Там я когда-то работал. В посольстве, которое располагалось на улице Гёрвельсгатан. Но появляться у ворот посольства и даже случайно встречаться с кем-то из бывших коллег я не горел желанием, поэтому ограничился тем, что постоял на пересечении этой улицы и Лагерлёфсгатан, с тоской разглядывая дом, в котором когда-то снимал однокомнатную мансарду, пока однажды не пришлось оттуда съехать, распрощавшись с прежней жизнью.

После, на гудящих от почти трехчасового марш-броска ногах я доковылял до станции Фридхемсплан и, ненадолго устроившись в кресле вагона метро, вернулся по зеленой ветке на три станции назад. Вышел в районе Васастан на станции Оденплан и по-прежнему пешком, не спеша, направился в гости к Ивору и Анике. По пути заглянул в магазин и купил бутылку красного вина, чтобы не приходить с пустыми руками.

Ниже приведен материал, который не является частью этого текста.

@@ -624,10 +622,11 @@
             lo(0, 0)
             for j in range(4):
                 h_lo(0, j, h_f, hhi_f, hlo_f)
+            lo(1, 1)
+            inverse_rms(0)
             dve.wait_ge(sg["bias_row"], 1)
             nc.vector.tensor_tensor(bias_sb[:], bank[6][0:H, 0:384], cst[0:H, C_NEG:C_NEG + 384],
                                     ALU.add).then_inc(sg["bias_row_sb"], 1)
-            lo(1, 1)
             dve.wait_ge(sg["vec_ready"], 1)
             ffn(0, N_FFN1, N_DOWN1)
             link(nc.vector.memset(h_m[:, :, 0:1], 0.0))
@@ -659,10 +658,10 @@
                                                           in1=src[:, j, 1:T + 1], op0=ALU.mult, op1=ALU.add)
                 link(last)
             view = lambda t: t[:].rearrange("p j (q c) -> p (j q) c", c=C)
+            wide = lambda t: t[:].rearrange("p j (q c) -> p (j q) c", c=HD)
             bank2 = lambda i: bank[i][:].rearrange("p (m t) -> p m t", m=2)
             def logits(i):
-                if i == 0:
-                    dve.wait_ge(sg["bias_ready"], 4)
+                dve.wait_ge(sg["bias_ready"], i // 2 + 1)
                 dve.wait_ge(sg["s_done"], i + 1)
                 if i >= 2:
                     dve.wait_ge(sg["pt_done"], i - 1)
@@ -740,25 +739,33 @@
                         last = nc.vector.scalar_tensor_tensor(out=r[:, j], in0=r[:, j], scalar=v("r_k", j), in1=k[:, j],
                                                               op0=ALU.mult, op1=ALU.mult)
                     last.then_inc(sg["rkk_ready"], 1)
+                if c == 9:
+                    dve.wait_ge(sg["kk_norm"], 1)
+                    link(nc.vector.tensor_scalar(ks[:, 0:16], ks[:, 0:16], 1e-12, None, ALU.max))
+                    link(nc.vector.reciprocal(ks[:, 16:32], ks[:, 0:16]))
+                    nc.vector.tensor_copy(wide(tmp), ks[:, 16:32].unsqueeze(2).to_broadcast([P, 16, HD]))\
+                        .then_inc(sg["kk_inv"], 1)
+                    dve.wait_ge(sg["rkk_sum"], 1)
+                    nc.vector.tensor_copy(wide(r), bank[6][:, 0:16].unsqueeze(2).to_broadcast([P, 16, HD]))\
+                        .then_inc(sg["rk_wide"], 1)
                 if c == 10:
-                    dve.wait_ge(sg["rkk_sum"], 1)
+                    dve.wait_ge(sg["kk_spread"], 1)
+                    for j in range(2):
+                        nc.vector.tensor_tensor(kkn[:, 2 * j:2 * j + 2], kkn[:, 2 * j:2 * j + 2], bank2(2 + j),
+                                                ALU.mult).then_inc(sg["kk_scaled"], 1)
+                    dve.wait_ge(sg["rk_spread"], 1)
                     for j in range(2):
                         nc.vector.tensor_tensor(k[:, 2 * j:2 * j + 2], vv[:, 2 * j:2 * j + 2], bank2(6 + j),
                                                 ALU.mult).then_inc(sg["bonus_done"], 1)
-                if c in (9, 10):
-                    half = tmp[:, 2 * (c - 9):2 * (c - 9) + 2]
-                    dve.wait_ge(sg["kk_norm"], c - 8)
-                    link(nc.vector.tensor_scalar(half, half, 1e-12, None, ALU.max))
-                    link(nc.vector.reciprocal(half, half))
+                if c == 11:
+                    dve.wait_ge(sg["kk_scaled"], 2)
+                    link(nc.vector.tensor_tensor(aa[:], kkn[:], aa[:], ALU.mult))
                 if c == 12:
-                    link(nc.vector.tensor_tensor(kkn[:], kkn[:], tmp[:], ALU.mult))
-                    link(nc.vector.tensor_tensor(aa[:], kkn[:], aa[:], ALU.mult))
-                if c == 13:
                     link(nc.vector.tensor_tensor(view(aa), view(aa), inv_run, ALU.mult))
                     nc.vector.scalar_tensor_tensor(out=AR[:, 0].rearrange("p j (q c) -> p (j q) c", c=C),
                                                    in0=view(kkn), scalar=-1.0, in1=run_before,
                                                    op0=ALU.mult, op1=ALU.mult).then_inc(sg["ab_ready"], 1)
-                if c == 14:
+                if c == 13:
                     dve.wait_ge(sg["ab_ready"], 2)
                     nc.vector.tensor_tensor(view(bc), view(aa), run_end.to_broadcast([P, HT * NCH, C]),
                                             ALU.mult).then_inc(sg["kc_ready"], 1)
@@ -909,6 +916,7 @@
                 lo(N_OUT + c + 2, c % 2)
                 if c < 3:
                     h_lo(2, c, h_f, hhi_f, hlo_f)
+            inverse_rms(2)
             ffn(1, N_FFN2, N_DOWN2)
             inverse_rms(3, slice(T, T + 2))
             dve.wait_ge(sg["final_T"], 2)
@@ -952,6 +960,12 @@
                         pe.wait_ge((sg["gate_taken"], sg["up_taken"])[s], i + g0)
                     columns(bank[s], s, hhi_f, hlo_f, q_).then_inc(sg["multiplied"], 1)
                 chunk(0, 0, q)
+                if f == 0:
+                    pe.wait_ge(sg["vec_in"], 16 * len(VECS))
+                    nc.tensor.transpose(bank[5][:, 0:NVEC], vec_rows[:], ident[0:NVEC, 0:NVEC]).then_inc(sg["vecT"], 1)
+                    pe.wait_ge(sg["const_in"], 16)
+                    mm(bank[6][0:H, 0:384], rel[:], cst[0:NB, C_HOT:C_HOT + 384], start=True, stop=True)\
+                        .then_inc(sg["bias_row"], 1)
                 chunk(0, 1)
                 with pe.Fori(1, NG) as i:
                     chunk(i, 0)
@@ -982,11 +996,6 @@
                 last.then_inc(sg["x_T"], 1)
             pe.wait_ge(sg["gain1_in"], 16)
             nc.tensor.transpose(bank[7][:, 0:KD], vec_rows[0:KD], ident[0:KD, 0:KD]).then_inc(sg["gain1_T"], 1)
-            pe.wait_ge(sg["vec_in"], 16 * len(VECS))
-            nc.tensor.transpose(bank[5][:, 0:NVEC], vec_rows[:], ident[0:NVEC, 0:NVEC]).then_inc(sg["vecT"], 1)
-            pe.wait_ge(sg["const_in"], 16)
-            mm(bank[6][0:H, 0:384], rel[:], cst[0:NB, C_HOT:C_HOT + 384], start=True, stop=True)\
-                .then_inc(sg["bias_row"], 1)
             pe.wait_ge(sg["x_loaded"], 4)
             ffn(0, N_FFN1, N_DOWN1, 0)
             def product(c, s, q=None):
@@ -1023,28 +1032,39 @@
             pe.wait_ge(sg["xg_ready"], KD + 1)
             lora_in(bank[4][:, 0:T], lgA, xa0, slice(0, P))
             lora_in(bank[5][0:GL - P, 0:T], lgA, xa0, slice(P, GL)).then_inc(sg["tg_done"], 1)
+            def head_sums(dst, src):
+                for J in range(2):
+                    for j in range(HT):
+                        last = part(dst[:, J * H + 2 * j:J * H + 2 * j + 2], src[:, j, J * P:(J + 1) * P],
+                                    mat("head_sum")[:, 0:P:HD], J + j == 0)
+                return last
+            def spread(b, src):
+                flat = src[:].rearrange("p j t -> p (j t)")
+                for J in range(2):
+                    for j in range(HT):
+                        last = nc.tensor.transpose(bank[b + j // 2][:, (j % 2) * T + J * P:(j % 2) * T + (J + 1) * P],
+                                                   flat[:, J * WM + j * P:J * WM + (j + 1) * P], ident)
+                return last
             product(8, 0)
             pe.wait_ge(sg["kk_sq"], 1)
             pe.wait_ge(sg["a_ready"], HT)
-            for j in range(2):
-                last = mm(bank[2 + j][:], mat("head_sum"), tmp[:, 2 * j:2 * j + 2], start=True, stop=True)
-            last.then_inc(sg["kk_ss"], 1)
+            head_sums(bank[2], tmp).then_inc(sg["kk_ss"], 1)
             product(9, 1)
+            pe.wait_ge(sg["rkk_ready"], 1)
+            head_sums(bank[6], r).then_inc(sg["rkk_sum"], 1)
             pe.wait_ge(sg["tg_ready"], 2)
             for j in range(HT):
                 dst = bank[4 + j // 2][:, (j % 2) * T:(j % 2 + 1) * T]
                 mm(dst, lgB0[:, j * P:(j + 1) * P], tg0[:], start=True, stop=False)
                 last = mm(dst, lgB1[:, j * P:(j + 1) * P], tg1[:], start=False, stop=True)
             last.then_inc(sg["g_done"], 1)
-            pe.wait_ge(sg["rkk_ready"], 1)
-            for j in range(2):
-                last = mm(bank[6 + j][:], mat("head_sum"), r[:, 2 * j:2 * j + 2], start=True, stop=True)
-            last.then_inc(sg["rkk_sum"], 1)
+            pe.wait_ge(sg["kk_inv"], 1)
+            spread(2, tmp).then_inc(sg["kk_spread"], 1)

Жили они в небольшой двухкомнатной квартирке на Норртуллсгатан, доставшейся Ивору от родителей. Когда я пришел, Хэдлунды оба были дома, Ивор уже вернулся с работы, и встретили меня как родного. Обнимали и целовали. Эти двое действительно были искренне рады меня видеть. Правда, посетовали, что я зря потратился на вино, потому что они сами все купили.

А потом мы долго оживленно разговаривали за ужином. Аника приготовила потрясающие традиционные шведские фрикадельки, которые мы уплетали с картошкой и салатом. Молодые родители, по очереди нянчась с малышом, наперебой рассказывали обо всем, что случилось в их жизни за последние почти полтора года, которые мы не виделись. А потом настала моя очередь рассказывать о себе, и я поведал историю о том, как больше года проработал в Нигерии, уехав туда в составе российской миссии Красного Креста и завершив свое пребывание там, будучи прикомандированным к шведскому корпусу.

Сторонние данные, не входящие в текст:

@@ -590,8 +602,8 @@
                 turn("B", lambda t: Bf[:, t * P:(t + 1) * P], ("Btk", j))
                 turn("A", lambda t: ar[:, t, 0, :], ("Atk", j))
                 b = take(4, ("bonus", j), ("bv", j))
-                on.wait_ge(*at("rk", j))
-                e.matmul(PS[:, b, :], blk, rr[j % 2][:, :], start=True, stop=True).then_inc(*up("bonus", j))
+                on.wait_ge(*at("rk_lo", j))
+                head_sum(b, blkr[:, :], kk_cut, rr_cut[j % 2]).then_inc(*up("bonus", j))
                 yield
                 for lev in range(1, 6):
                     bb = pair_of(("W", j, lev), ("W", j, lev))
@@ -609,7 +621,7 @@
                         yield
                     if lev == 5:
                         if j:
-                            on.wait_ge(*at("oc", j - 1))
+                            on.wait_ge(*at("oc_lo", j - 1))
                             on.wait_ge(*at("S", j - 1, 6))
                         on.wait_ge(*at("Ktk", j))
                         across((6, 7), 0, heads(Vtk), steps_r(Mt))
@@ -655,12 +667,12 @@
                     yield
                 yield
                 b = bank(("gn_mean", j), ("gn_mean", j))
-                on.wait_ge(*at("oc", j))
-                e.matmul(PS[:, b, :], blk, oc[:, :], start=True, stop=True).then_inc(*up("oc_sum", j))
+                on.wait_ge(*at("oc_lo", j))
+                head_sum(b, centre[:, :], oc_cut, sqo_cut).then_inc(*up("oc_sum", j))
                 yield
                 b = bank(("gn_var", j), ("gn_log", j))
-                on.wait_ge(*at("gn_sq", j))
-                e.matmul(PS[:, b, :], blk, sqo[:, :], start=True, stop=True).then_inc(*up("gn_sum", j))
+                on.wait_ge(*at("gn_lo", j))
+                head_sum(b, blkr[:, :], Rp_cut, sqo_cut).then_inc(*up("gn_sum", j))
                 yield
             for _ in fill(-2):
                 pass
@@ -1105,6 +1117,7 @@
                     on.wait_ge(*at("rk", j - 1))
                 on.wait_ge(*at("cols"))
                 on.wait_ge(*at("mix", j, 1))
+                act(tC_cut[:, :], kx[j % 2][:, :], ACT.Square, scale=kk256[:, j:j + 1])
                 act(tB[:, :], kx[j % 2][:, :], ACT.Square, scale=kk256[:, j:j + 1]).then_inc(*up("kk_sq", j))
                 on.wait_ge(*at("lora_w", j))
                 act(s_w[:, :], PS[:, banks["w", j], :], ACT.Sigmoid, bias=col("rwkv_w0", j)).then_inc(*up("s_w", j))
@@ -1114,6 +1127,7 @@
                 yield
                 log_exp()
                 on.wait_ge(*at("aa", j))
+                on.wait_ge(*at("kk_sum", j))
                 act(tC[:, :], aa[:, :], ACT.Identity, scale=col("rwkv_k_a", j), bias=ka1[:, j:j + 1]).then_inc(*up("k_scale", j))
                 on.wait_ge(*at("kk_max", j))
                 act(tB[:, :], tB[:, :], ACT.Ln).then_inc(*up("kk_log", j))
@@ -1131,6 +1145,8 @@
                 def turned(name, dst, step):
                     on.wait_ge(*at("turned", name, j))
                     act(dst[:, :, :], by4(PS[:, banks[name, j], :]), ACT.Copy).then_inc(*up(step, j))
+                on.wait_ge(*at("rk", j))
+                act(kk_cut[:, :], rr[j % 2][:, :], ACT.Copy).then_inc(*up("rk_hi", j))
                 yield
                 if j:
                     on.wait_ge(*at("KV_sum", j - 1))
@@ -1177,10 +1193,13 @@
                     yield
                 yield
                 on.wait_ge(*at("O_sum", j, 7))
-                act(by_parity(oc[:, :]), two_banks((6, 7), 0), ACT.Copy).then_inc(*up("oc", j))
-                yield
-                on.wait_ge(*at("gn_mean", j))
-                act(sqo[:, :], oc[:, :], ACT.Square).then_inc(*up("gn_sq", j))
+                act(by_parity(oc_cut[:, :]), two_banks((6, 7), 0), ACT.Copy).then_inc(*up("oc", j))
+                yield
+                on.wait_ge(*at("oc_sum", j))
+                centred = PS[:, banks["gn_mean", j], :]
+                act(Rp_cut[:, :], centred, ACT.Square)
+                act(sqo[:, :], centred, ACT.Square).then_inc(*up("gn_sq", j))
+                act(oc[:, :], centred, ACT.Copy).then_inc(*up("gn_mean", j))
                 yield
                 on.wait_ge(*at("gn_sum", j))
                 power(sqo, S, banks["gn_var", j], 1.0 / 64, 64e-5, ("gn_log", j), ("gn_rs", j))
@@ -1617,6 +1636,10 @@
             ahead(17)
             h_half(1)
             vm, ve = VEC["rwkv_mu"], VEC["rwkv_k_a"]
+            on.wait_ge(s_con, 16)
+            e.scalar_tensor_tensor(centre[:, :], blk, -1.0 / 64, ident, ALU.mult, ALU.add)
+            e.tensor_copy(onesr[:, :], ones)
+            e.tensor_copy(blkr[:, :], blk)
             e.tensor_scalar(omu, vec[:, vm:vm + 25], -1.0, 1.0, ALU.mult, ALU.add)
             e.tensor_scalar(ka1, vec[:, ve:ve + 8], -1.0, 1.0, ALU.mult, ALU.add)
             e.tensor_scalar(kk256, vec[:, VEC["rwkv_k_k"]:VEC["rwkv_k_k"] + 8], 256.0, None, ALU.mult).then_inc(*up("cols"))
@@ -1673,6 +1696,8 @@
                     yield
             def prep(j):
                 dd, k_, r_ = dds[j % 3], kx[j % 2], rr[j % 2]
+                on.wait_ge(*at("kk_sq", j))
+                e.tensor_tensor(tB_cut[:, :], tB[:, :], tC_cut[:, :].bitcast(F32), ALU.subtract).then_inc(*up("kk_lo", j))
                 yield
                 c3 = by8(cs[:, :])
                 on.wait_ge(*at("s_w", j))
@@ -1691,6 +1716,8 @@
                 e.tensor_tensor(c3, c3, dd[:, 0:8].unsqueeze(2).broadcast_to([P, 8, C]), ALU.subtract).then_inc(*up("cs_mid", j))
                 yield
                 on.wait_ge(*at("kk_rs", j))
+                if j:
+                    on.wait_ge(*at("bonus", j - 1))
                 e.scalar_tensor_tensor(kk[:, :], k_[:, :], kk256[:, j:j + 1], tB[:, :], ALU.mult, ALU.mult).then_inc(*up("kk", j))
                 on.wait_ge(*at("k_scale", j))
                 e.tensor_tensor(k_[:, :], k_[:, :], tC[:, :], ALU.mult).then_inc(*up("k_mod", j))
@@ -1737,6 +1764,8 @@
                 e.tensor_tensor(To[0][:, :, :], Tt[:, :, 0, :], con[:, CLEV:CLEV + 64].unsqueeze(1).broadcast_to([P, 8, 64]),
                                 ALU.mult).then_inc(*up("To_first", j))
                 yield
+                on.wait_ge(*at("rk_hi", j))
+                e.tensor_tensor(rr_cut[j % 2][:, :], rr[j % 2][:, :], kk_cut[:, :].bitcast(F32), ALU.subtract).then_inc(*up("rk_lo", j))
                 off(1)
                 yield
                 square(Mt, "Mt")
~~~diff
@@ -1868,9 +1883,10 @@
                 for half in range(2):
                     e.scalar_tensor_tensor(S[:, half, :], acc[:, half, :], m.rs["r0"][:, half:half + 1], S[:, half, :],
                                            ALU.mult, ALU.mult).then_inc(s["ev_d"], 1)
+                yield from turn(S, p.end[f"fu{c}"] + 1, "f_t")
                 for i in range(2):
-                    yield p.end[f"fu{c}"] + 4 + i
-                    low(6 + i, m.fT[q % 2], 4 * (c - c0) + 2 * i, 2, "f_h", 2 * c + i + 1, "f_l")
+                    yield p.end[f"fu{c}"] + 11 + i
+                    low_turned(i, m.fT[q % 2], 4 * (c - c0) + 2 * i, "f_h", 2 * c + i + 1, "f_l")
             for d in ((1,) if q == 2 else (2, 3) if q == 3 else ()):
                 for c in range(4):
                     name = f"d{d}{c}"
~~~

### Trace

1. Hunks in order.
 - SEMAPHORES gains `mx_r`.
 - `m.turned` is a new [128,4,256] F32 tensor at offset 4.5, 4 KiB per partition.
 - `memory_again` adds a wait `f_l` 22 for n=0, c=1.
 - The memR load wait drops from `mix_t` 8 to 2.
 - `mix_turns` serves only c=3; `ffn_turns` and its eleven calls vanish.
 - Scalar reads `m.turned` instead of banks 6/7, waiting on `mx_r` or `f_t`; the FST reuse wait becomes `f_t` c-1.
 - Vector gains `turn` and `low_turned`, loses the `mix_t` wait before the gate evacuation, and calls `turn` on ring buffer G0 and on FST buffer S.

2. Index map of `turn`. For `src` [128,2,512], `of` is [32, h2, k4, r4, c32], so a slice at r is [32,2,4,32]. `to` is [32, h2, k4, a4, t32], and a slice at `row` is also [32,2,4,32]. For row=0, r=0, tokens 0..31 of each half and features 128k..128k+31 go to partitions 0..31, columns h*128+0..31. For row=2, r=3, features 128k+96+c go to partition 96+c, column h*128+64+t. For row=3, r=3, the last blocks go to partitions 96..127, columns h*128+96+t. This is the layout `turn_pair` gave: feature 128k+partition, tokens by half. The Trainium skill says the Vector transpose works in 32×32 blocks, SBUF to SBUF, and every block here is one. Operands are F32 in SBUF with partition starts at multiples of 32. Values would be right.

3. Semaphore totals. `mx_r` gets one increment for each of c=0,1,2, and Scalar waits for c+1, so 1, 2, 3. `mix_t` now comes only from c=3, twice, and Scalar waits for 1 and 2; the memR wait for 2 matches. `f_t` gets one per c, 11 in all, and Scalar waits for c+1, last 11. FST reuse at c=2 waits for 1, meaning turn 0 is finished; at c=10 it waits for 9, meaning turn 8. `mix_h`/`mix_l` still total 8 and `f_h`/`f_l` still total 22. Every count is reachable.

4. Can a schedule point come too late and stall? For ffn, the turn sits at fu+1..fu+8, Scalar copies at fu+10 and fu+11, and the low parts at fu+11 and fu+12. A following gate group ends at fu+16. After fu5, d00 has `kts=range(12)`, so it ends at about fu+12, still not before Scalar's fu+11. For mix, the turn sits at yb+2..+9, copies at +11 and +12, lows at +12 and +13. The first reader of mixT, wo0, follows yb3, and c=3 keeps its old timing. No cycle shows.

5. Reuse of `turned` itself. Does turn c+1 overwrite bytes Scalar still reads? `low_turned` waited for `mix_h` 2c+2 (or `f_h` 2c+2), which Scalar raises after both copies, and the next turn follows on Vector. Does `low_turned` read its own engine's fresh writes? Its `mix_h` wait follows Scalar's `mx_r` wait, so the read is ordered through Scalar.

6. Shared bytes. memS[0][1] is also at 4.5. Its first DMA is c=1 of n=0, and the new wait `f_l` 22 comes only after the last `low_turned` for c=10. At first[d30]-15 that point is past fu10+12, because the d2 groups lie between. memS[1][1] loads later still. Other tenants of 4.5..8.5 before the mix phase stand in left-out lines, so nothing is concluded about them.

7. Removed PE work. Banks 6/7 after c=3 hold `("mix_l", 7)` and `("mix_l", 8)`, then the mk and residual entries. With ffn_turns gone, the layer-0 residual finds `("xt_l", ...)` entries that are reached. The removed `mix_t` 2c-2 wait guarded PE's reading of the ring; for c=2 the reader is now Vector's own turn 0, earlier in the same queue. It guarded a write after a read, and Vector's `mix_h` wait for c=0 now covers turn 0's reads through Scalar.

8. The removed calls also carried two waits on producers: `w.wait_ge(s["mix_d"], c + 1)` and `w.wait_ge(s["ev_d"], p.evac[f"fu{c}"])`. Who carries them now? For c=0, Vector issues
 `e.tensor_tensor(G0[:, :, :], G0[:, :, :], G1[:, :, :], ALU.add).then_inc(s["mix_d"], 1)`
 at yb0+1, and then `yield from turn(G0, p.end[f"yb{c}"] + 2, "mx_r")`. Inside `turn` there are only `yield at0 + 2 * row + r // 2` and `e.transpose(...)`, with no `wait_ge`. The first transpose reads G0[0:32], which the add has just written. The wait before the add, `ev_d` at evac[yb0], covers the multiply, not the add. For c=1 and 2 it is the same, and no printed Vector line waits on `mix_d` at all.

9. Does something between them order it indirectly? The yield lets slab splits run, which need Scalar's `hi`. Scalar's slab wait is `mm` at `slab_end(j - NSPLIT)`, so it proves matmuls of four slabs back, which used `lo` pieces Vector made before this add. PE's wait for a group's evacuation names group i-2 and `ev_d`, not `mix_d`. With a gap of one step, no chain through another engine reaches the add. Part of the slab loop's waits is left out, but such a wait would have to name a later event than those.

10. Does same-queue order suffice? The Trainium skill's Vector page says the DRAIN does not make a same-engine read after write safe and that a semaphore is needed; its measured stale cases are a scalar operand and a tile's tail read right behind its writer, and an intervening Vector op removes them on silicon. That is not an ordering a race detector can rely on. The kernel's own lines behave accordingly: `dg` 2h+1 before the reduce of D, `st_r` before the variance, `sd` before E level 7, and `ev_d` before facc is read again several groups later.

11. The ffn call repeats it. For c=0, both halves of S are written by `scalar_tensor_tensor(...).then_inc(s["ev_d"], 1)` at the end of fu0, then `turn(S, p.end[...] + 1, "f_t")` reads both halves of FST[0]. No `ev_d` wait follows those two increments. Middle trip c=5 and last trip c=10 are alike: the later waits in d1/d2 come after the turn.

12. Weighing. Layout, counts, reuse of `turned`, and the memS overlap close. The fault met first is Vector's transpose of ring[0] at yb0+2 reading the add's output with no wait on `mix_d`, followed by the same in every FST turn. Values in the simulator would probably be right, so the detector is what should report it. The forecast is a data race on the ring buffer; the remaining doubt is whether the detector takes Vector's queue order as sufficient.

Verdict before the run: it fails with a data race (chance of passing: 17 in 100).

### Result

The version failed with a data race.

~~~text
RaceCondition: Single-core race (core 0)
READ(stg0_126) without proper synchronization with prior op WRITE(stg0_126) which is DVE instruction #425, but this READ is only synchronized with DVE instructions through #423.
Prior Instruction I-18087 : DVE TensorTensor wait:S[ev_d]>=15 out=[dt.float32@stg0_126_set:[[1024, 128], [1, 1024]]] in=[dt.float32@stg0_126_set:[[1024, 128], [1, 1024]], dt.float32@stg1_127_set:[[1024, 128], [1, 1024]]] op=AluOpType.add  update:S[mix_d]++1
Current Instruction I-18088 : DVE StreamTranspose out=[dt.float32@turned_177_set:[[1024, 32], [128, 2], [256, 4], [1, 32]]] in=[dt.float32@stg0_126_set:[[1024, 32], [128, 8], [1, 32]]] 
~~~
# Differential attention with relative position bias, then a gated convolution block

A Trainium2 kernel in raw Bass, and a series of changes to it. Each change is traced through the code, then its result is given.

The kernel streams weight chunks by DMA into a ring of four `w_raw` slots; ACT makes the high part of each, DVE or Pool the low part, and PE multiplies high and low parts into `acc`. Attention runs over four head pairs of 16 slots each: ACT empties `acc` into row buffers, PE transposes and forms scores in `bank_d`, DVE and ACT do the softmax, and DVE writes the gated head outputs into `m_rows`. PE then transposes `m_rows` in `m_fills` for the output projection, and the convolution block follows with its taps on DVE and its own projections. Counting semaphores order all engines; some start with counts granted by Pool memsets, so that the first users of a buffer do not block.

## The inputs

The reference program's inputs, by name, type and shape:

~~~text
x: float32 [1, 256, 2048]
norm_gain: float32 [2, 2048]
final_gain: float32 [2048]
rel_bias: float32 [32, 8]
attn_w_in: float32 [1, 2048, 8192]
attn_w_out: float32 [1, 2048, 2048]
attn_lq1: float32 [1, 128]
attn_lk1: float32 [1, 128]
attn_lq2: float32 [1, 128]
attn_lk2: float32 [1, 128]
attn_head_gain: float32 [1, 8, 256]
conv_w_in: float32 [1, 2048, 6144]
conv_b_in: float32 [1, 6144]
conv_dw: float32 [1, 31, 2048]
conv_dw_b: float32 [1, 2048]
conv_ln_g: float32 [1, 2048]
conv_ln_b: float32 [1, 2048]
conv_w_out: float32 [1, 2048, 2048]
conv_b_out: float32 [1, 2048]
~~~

Обе бутылки вина, и ту, что приготовили они, и ту, которую принес я, мы приговорили на двоих с Ивором, потому что Аника кормила их маленькую дочь грудью, и ей нельзя было пить. Потом, когда малышка Свеа уже спала в своей кроватке, а мы в полголоса продолжали общаться, настало время десерта – шоколадного торта, который Аника испекла сама. И это было просто потрясающим завершением столь приятного вечера в компании людей, которых смело можно было назвать своими друзьями.

Но я не мог не попытать счастья в своем вопросе, с которым, собственно, и приехал в Стокгольм. Поэтому спросил у Ивора:

– Слушай, ты случайно не знаешь парня по имени Андерс Хольм?

– Нет, не припомню такого… – ответил он и слегка окосевшим взглядом посмотрел на супругу. – А ты?

Забавно было наблюдать за этой парочкой. Он – худой и высокий, с перманентной щетиной на впалых щеках, в круглых очках и с длинными прямыми волосами до плеч, чем очень сильно напоминал Джона Леннона. Немного медлительный, словно сонный, но это только с виду. Внутри у этого парня, я знал, был заведенный и работающий на максимальных оборотах мотор. Она – наоборот, невысокая и чуть полноватая, но не потерявшая форму, улыбчивая и активная девушка, которая всегда, везде и все успевала, а также в любой момент была готова взяться за что-нибудь еще.

– Дай подумать, Андерс Хольм… Что-то знакомое… Имя точно слышала, но не могу вспомнить…

– Он – репортер-фрилансер… – уточнил я. – Но, когда я последний раз видел его в Нигерии, он работал на «Свенска Дагбладет».

– Точно! – Аника хлопнула себя ладонью по лбу. – Это парень, что лезет под пули в разных горячих точках!

– Да, он самый. В общем, я потерял его номер и подумал, что, может быть, вы его знаете. Нет?

Ивор и Аника в ответ с сожалением покачали головами.

– А кого-нибудь из «Свенска Дагбладет»? Ну, кто мог бы помочь найти этого парня…

– Я с ними никогда не работала… – ответила Аника.

Ивор снова покачал головой, поджав губы.

Это был мой провал, как сыщика, в еще одном направлении, но я решил не сдаваться и попытаться зайти не так издалека.

– Тут просто такое дело… В одном из выпусков «Экспрессен», который случайно попал мне в руки, я недавно увидел фотографию человека, которого давно потерял. – Начал я, пожалев, что не прихватил с собой саму газету, оставив ее на письменном столе в номере. – Это была статья на уже набившую оскомину тему о тотальной слежке АНБ за всеми подряд, включая обычных граждан…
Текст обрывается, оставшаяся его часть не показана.